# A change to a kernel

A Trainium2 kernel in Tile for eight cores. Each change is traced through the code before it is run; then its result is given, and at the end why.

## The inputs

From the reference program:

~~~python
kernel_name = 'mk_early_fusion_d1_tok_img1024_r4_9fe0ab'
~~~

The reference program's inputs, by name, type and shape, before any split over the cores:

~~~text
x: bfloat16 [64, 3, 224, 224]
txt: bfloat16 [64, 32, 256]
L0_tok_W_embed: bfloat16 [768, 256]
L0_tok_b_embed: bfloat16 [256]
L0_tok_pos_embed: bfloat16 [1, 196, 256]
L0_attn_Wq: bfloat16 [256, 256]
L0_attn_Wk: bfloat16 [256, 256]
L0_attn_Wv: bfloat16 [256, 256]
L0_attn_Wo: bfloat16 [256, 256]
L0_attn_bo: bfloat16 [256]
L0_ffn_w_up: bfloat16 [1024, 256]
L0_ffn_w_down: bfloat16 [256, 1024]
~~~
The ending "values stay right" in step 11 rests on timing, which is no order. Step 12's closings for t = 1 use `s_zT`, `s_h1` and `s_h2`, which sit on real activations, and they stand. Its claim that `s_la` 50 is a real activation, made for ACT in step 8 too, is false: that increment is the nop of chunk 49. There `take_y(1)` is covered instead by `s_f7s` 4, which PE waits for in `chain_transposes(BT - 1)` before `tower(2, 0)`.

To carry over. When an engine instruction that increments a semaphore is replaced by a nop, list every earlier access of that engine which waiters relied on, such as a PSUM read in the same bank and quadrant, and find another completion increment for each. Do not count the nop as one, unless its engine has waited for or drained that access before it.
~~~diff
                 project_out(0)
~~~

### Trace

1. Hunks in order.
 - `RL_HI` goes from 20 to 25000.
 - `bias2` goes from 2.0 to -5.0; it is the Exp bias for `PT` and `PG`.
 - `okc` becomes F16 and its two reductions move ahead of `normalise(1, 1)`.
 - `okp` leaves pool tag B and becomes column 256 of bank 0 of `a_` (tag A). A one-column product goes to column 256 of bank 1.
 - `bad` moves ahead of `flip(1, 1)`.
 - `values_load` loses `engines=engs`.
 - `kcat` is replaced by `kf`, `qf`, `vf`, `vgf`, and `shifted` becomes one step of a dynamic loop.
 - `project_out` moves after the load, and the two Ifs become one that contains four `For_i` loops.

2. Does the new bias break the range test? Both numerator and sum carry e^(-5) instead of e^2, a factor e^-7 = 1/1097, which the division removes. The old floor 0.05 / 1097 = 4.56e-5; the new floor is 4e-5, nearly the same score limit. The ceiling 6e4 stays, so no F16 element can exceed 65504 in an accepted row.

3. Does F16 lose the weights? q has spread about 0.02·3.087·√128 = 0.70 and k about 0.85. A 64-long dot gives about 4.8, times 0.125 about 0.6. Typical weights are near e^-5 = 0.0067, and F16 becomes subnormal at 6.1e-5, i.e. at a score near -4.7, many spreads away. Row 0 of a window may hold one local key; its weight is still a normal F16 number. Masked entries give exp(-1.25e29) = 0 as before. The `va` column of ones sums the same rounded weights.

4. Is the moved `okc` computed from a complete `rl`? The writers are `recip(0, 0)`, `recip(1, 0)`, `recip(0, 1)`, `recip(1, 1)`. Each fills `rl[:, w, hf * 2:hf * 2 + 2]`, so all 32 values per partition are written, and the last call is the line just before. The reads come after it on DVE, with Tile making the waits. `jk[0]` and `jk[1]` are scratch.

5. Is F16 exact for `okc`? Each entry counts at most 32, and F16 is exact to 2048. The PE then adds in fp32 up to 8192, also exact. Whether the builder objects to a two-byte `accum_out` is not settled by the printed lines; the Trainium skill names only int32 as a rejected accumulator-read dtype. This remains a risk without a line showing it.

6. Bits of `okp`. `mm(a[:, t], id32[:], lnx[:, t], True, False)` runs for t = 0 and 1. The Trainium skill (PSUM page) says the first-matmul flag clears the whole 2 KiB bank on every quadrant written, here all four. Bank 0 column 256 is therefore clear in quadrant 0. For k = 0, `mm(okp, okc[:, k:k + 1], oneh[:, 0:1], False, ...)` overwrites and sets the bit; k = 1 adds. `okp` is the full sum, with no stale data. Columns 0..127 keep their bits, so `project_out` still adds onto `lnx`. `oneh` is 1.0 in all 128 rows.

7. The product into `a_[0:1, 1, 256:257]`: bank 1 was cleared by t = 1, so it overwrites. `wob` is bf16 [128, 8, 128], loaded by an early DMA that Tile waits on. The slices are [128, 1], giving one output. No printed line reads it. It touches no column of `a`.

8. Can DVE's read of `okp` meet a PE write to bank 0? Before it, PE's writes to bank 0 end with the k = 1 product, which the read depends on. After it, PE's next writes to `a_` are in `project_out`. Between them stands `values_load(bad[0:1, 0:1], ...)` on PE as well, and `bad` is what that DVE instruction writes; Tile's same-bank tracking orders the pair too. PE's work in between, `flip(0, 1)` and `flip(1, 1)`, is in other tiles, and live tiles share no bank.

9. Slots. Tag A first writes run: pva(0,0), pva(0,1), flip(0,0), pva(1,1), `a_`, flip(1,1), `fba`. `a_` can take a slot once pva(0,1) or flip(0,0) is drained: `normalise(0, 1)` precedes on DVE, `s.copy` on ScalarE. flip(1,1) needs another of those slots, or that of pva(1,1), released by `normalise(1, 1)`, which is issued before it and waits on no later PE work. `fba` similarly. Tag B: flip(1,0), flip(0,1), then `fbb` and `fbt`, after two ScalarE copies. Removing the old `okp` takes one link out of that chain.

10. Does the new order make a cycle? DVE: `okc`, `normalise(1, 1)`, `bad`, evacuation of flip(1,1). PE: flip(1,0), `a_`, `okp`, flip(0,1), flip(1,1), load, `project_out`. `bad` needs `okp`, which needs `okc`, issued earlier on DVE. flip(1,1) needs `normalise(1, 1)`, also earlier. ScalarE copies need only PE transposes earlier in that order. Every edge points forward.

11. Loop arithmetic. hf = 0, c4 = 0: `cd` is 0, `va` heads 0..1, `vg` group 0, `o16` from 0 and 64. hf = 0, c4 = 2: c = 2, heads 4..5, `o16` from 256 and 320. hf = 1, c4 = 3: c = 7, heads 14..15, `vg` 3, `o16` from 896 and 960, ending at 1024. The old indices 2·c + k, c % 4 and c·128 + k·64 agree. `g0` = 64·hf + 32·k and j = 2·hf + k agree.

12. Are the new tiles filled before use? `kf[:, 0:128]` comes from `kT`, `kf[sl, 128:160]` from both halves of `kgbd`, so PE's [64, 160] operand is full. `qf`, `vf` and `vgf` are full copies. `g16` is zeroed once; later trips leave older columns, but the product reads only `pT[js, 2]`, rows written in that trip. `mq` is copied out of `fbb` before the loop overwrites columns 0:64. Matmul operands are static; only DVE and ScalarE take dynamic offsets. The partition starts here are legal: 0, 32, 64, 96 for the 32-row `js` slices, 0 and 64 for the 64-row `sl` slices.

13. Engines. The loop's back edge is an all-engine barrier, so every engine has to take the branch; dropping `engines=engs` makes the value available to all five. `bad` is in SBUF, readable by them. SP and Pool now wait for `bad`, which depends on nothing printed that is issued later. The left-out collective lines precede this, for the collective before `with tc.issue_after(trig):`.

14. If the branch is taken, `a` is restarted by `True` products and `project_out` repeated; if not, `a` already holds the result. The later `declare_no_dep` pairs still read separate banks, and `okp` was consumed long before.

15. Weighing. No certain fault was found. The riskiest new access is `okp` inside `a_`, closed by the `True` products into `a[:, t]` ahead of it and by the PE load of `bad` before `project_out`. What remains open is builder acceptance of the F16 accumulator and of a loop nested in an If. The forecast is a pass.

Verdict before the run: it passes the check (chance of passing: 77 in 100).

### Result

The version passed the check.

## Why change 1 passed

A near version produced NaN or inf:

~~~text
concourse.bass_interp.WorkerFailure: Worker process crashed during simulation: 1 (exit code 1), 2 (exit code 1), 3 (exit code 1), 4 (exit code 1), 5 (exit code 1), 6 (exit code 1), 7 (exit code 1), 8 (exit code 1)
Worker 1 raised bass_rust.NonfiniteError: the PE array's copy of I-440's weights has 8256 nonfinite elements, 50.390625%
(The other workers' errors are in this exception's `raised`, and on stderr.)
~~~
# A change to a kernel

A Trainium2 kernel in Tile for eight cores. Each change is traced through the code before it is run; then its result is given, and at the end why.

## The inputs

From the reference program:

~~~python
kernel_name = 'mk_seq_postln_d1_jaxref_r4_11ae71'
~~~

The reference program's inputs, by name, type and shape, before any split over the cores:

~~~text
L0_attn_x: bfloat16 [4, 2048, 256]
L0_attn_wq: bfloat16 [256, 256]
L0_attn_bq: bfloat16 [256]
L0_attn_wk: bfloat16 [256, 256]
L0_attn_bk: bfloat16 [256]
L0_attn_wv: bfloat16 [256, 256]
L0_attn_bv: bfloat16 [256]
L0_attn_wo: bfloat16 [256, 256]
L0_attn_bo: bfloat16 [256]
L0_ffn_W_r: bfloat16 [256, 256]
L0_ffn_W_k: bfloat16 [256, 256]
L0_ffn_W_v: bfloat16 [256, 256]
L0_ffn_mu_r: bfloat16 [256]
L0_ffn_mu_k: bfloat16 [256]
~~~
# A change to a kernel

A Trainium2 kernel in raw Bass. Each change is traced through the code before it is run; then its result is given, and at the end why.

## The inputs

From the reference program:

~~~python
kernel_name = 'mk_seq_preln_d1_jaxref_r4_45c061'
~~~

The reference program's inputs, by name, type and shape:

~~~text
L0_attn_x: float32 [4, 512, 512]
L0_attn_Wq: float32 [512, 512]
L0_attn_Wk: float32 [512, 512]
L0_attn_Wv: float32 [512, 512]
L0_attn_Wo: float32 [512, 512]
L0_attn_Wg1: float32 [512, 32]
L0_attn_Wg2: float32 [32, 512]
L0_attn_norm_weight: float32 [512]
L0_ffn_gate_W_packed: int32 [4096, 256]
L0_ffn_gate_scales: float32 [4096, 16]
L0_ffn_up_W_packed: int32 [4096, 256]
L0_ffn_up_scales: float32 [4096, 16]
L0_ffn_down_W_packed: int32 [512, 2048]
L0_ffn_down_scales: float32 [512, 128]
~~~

--*--

> **Exercise description**
Within the material above, output exactly the lines from the one with "4. Is the moved" through the one with "all 128 rows.", end lines included, and nothing besides.

> **Task output**
4. Is the moved `okc` computed from a complete `rl`? The writers are `recip(0, 0)`, `recip(1, 0)`, `recip(0, 1)`, `recip(1, 1)`. Each fills `rl[:, w, hf * 2:hf * 2 + 2]`, so all 32 values per partition are written, and the last call is the line just before. The reads come after it on DVE, with Tile making the waits. `jk[0]` and `jk[1]` are scratch.

5. Is F16 exact for `okc`? Each entry counts at most 32, and F16 is exact to 2048. The PE then adds in fp32 up to 8192, also exact. Whether the builder objects to a two-byte `accum_out` is not settled by the printed lines; the Trainium skill names only int32 as a rejected accumulator-read dtype. This remains a risk without a line showing it.

6. Bits of `okp`. `mm(a[:, t], id32[:], lnx[:, t], True, False)` runs for t = 0 and 1. The Trainium skill (PSUM page) says the first-matmul flag clears the whole 2 KiB bank on every quadrant written, here all four. Bank 0 column 256 is therefore clear in quadrant 0. For k = 0, `mm(okp, okc[:, k:k + 1], oneh[:, 0:1], False, ...)` overwrites and sets the bit; k = 1 adds. `okp` is the full sum, with no stale data. Columns 0..127 keep their bits, so `project_out` still adds onto `lnx`. `oneh` is 1.0 in all 128 rows.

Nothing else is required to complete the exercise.